> **Task brief**: Copy word for word the lines from the start of the records through the line that contains "slice(2 * h, 2 * h + 2)", both included.

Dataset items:

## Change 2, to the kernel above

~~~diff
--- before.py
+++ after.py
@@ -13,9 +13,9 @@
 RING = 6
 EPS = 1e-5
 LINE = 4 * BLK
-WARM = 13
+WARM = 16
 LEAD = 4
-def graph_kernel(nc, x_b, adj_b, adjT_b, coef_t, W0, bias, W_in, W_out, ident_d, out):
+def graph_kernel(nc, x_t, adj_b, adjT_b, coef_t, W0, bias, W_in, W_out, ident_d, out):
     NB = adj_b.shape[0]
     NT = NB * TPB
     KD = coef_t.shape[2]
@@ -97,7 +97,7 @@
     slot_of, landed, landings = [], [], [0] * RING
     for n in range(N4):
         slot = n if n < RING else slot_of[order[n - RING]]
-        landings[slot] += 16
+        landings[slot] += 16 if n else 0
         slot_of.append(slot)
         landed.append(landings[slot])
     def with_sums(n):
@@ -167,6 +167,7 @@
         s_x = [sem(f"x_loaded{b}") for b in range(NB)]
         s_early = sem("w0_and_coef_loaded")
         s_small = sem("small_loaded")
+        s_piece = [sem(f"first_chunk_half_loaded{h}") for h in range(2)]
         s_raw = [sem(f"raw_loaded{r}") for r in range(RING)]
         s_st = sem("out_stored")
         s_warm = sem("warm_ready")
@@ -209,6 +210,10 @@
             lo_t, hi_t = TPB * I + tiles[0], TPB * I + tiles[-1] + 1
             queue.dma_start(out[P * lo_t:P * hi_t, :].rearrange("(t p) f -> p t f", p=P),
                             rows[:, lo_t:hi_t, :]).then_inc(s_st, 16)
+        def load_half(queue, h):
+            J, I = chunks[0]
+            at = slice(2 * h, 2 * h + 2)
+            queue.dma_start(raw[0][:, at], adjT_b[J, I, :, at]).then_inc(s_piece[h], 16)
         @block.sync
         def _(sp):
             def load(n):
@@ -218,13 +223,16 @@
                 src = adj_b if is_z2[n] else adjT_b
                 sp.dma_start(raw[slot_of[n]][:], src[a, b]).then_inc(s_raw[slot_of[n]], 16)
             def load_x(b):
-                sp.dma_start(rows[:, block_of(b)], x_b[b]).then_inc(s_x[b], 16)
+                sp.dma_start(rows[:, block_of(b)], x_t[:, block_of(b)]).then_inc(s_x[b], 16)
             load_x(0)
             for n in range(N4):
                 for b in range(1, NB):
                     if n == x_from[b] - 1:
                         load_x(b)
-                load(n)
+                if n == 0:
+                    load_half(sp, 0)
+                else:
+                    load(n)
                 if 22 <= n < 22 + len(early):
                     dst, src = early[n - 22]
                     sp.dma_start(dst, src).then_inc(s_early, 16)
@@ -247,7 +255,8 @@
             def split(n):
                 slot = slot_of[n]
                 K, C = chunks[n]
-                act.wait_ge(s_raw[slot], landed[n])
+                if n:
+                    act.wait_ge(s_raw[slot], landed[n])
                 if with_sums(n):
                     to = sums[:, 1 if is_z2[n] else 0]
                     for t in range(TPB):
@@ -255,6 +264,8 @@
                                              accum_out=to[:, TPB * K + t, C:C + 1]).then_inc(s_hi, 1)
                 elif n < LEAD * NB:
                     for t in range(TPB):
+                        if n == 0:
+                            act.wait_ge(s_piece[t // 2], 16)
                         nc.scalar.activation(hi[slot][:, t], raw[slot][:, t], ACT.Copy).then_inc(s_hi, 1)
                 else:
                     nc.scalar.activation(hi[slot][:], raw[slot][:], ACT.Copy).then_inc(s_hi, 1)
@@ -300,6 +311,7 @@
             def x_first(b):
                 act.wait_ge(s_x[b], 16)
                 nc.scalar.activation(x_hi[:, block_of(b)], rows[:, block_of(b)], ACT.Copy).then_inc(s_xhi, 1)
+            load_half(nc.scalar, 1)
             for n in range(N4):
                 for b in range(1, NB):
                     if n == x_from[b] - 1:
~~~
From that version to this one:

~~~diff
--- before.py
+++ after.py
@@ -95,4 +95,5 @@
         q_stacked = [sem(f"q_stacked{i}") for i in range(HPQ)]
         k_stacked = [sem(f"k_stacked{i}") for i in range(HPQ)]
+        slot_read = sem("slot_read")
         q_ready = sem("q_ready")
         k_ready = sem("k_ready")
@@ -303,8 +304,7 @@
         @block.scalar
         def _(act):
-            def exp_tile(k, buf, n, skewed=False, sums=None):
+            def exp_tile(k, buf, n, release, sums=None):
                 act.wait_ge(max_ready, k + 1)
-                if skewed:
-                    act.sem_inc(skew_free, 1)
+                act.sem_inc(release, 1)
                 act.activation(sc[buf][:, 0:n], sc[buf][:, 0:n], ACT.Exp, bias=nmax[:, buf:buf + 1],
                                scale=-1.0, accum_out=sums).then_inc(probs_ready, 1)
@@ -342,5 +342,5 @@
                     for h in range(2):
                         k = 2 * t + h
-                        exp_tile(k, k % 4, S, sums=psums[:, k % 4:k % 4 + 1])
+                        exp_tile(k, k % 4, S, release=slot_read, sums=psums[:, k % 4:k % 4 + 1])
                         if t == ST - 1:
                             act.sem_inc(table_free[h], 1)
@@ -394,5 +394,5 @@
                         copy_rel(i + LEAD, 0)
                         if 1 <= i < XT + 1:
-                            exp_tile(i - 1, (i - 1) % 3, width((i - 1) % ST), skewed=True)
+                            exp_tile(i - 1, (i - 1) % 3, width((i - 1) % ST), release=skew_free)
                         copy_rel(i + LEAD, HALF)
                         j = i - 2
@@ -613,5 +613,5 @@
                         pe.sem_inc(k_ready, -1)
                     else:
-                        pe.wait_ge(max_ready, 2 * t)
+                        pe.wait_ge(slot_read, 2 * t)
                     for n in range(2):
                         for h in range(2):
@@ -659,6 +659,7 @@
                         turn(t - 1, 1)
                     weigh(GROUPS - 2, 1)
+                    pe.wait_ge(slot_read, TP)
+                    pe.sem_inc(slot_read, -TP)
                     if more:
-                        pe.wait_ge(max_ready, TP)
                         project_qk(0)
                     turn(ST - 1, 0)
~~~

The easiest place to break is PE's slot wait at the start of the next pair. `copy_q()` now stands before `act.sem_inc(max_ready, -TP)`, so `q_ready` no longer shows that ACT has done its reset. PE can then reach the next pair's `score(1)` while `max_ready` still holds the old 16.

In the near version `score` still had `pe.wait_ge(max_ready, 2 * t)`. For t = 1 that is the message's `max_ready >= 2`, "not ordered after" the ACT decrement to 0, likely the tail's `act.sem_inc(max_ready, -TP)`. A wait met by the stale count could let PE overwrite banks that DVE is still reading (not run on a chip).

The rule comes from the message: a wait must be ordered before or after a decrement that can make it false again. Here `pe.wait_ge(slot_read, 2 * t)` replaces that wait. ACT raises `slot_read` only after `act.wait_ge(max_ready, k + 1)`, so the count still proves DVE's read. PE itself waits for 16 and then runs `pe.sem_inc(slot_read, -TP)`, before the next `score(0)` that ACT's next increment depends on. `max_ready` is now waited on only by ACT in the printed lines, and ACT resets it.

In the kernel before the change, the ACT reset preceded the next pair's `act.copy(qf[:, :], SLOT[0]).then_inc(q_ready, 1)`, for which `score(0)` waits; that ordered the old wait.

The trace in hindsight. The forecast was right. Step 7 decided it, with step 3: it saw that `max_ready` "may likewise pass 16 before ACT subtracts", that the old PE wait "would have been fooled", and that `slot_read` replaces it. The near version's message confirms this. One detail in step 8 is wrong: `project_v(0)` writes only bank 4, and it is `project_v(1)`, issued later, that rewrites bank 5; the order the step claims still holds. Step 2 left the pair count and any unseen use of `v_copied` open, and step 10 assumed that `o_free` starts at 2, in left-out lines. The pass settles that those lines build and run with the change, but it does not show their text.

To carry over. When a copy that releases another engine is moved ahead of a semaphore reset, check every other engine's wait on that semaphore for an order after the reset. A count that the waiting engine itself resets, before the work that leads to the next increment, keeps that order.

> **Answer to the exercise**:
## Change 2, to the kernel above

~~~diff
--- before.py
+++ after.py
@@ -13,9 +13,9 @@
 RING = 6
 EPS = 1e-5
 LINE = 4 * BLK
-WARM = 13
+WARM = 16
 LEAD = 4
-def graph_kernel(nc, x_b, adj_b, adjT_b, coef_t, W0, bias, W_in, W_out, ident_d, out):
+def graph_kernel(nc, x_t, adj_b, adjT_b, coef_t, W0, bias, W_in, W_out, ident_d, out):
     NB = adj_b.shape[0]
     NT = NB * TPB
     KD = coef_t.shape[2]
@@ -97,7 +97,7 @@
     slot_of, landed, landings = [], [], [0] * RING
     for n in range(N4):
         slot = n if n < RING else slot_of[order[n - RING]]
-        landings[slot] += 16
+        landings[slot] += 16 if n else 0
         slot_of.append(slot)
         landed.append(landings[slot])
     def with_sums(n):
@@ -167,6 +167,7 @@
         s_x = [sem(f"x_loaded{b}") for b in range(NB)]
         s_early = sem("w0_and_coef_loaded")
         s_small = sem("small_loaded")
+        s_piece = [sem(f"first_chunk_half_loaded{h}") for h in range(2)]
         s_raw = [sem(f"raw_loaded{r}") for r in range(RING)]
         s_st = sem("out_stored")
         s_warm = sem("warm_ready")
@@ -209,6 +210,10 @@
             lo_t, hi_t = TPB * I + tiles[0], TPB * I + tiles[-1] + 1
             queue.dma_start(out[P * lo_t:P * hi_t, :].rearrange("(t p) f -> p t f", p=P),
                             rows[:, lo_t:hi_t, :]).then_inc(s_st, 16)
+        def load_half(queue, h):
+            J, I = chunks[0]
+            at = slice(2 * h, 2 * h + 2)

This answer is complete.